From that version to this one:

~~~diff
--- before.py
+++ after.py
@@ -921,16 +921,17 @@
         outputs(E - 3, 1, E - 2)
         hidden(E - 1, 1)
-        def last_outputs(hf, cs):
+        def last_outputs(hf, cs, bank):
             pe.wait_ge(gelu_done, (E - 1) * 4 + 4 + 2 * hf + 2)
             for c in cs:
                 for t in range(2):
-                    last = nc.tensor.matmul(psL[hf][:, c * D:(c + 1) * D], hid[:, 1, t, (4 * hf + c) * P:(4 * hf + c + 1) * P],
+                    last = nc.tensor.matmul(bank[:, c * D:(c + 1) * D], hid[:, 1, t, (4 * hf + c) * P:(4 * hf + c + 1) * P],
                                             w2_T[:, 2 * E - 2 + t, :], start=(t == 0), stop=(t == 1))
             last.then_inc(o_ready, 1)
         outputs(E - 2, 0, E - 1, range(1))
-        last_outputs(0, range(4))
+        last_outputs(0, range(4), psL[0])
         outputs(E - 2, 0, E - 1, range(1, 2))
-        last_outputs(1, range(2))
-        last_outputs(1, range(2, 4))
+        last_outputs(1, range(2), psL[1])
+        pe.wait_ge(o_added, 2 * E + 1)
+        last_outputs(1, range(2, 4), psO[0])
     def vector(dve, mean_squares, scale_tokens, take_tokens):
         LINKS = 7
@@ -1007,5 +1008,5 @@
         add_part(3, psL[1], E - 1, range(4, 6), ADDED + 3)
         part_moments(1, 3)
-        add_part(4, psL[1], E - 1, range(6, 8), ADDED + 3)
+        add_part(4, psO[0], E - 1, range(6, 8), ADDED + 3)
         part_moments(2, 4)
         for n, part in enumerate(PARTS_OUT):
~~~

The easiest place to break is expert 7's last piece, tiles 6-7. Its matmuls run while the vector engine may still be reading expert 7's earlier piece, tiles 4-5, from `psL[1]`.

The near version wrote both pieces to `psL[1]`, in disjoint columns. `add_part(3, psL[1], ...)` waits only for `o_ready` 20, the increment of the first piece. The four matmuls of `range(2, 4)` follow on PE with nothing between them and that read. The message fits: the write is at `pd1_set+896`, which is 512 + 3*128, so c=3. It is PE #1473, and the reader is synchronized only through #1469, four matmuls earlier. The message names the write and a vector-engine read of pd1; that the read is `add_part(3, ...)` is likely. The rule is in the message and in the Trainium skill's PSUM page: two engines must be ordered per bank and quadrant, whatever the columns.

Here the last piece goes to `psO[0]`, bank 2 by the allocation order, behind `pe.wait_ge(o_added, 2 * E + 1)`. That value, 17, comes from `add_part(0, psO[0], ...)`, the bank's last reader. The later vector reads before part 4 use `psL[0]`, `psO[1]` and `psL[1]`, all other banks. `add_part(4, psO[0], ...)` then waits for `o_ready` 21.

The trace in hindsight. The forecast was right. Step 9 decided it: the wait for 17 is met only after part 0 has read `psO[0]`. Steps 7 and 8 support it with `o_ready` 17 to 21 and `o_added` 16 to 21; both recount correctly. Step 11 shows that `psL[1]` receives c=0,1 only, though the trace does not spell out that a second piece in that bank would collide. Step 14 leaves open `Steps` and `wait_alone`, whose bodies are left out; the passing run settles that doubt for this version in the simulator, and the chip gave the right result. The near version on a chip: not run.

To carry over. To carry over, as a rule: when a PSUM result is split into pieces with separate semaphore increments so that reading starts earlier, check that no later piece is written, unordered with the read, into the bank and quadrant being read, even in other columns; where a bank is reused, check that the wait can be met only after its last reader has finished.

•••

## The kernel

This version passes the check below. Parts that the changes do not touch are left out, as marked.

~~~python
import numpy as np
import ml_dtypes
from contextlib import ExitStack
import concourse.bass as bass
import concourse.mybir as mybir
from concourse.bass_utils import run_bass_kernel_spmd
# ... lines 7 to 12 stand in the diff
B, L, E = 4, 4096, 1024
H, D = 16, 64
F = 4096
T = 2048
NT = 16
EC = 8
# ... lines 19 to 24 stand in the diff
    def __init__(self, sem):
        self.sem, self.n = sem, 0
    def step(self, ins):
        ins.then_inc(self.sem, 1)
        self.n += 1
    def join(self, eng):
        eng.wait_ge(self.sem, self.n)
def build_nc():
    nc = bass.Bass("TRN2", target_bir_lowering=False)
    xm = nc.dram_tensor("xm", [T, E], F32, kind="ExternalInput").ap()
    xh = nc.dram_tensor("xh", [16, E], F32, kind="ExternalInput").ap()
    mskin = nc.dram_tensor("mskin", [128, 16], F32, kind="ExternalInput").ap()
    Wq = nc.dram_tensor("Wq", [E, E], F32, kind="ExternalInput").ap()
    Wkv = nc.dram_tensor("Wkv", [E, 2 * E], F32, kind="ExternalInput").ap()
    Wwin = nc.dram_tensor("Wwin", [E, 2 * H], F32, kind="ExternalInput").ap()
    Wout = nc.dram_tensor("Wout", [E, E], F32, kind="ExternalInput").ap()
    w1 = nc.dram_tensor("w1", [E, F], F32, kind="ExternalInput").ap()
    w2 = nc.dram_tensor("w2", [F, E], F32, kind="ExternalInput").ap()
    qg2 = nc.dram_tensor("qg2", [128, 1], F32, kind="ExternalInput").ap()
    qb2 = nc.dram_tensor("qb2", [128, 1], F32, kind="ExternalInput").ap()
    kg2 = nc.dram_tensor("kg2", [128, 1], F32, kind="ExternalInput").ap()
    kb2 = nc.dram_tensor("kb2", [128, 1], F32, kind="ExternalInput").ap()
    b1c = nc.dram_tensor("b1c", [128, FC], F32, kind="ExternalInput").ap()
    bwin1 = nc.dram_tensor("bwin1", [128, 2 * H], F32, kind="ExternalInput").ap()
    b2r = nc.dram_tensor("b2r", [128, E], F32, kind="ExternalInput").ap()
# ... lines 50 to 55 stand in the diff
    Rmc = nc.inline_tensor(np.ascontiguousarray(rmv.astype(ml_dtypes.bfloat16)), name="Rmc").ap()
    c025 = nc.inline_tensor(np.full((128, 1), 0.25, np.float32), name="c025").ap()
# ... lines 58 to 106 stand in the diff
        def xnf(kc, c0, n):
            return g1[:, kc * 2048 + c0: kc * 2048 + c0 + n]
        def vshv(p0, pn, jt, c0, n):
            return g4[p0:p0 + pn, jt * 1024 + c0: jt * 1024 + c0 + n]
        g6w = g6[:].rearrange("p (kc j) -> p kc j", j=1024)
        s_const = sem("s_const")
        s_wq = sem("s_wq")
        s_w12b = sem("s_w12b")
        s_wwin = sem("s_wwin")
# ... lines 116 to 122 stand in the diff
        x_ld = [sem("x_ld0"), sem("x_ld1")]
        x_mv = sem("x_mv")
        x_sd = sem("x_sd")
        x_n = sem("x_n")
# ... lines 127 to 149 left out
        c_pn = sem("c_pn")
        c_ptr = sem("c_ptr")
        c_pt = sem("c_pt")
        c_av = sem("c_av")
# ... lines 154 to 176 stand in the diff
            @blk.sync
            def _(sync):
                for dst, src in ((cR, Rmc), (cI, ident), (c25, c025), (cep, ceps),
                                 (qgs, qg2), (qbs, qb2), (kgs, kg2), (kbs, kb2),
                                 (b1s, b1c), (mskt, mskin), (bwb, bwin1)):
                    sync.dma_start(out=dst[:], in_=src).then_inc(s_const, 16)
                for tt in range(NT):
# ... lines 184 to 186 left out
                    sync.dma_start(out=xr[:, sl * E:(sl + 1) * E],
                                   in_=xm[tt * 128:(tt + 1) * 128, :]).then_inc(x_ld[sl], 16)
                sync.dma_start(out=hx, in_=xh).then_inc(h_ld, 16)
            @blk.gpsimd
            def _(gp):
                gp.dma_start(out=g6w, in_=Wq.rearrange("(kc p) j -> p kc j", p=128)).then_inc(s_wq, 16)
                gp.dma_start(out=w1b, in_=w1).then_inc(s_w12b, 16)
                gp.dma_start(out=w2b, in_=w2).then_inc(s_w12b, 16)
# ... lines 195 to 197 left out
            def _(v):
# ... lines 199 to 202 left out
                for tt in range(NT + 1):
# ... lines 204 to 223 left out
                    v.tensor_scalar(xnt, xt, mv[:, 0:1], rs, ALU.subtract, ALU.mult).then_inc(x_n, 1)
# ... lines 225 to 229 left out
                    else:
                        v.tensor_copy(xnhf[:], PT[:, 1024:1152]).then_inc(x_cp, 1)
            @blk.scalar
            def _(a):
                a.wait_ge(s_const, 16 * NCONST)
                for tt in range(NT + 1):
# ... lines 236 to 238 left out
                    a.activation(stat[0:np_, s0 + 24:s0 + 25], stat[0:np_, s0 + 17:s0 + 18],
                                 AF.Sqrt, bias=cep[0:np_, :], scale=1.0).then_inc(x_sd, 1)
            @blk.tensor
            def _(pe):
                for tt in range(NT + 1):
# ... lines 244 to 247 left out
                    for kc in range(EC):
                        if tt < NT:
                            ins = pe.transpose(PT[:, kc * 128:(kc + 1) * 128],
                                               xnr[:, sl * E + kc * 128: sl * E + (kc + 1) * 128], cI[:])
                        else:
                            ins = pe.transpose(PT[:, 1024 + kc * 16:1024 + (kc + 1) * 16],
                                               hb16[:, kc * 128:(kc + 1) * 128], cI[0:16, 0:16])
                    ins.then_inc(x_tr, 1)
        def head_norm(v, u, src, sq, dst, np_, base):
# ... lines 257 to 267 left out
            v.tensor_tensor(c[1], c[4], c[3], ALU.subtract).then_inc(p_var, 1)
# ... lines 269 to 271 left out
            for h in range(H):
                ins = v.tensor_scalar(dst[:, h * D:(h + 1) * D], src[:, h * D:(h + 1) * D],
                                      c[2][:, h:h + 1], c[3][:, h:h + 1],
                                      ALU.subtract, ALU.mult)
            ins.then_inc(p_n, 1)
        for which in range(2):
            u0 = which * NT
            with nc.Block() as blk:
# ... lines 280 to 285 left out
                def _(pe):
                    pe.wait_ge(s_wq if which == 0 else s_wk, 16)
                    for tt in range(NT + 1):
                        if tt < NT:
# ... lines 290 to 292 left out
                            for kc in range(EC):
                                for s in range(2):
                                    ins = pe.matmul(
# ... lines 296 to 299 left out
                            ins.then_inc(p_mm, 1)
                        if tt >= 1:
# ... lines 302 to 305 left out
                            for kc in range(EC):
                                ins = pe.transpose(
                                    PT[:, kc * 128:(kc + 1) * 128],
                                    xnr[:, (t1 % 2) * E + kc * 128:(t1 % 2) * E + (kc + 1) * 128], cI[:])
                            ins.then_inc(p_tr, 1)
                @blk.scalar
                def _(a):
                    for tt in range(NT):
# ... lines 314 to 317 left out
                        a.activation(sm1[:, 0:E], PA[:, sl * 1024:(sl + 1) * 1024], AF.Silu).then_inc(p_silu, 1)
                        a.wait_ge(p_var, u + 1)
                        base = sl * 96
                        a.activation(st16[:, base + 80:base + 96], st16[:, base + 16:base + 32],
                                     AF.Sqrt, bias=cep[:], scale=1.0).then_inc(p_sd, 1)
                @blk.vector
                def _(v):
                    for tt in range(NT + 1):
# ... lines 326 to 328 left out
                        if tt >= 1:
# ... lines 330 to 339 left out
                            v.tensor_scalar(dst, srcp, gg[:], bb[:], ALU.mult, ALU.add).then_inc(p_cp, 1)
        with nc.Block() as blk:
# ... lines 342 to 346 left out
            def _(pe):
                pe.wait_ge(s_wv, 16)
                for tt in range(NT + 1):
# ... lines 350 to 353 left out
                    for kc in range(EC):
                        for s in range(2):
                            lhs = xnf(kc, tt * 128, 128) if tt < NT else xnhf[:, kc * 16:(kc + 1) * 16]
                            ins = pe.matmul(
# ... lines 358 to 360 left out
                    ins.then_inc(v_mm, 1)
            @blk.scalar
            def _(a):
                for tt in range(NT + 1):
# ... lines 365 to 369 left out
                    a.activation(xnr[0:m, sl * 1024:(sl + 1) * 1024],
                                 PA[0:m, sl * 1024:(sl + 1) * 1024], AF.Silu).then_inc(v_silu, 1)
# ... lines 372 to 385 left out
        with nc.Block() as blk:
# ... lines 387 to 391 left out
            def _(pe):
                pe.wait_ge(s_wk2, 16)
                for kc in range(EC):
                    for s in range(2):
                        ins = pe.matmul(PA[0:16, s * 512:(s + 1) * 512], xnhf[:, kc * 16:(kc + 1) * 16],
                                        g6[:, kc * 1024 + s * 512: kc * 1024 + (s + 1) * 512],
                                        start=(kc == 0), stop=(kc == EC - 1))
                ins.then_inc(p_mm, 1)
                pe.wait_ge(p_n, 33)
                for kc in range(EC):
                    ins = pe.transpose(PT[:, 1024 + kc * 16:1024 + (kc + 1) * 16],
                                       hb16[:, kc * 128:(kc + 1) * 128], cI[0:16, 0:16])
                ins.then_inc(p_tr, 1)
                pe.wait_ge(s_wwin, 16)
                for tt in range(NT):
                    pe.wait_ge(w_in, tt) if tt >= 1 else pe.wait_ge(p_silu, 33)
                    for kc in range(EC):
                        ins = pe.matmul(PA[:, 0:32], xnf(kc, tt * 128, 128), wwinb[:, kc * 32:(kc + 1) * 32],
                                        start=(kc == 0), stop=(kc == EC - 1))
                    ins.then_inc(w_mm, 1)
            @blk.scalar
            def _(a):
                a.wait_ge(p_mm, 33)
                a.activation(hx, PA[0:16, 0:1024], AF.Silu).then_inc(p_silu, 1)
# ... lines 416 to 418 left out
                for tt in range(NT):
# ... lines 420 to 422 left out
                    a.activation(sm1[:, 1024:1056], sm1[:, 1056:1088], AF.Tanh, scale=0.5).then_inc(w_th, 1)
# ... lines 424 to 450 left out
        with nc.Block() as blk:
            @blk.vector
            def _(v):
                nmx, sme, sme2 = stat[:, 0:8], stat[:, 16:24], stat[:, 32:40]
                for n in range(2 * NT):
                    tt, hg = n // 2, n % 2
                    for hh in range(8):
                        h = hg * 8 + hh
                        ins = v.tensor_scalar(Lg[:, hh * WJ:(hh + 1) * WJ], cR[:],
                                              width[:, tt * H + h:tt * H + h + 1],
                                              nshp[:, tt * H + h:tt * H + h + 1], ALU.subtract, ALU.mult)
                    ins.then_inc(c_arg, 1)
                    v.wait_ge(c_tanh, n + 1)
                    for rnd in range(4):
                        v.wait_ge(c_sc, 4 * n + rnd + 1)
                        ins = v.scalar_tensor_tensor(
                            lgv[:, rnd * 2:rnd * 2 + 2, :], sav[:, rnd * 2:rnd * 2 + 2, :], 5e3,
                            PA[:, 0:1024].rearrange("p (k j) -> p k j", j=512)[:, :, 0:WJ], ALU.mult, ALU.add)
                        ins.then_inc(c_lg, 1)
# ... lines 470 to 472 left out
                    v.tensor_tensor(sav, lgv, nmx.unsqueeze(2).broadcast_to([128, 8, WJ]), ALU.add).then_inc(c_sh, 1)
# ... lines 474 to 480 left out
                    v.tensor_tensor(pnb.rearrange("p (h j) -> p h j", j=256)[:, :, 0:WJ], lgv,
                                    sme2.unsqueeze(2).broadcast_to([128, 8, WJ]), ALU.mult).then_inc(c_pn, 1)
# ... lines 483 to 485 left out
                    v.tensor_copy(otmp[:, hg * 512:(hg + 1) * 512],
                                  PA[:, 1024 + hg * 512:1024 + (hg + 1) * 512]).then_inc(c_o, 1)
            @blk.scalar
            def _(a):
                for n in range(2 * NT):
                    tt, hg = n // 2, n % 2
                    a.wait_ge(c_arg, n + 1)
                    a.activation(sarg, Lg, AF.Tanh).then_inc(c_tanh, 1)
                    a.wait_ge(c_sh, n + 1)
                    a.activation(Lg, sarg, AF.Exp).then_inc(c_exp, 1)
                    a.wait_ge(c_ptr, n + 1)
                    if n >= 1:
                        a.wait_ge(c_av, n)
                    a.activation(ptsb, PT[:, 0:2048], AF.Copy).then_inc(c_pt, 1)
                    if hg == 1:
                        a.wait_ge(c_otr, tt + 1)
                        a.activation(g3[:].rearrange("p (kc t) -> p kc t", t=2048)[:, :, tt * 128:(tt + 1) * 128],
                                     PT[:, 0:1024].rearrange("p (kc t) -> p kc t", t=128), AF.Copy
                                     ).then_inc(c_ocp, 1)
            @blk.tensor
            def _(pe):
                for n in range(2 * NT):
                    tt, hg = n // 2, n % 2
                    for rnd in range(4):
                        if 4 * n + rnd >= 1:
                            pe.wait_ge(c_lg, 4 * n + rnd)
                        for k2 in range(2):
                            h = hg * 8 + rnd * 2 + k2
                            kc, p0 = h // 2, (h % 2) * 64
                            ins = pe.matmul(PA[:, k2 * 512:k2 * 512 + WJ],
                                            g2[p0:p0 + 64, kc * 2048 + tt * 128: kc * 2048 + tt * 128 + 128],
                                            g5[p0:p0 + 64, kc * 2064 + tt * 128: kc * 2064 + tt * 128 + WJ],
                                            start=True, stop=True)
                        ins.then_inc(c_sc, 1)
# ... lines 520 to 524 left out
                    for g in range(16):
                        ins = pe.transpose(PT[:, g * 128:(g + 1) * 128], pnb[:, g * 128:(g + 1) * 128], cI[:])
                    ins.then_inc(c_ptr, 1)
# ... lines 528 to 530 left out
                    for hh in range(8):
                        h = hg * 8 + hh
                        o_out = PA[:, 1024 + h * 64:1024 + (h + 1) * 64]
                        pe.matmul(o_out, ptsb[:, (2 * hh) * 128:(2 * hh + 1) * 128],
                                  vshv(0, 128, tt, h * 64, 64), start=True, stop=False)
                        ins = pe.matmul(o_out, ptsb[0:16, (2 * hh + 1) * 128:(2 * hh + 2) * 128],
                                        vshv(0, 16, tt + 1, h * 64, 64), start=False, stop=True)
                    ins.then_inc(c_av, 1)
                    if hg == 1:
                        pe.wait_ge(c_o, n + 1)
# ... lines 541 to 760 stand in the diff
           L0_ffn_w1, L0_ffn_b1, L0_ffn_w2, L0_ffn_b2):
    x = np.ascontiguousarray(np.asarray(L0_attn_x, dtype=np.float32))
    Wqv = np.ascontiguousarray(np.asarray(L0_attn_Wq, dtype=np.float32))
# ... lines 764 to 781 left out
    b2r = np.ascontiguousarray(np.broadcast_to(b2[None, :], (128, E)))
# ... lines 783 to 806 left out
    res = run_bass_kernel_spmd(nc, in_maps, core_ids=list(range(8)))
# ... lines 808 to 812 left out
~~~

•••

BRIEF » The word "columns" appears on some lines of the data above; count those lines and give only the total.

EXERCISE ANSWER » 2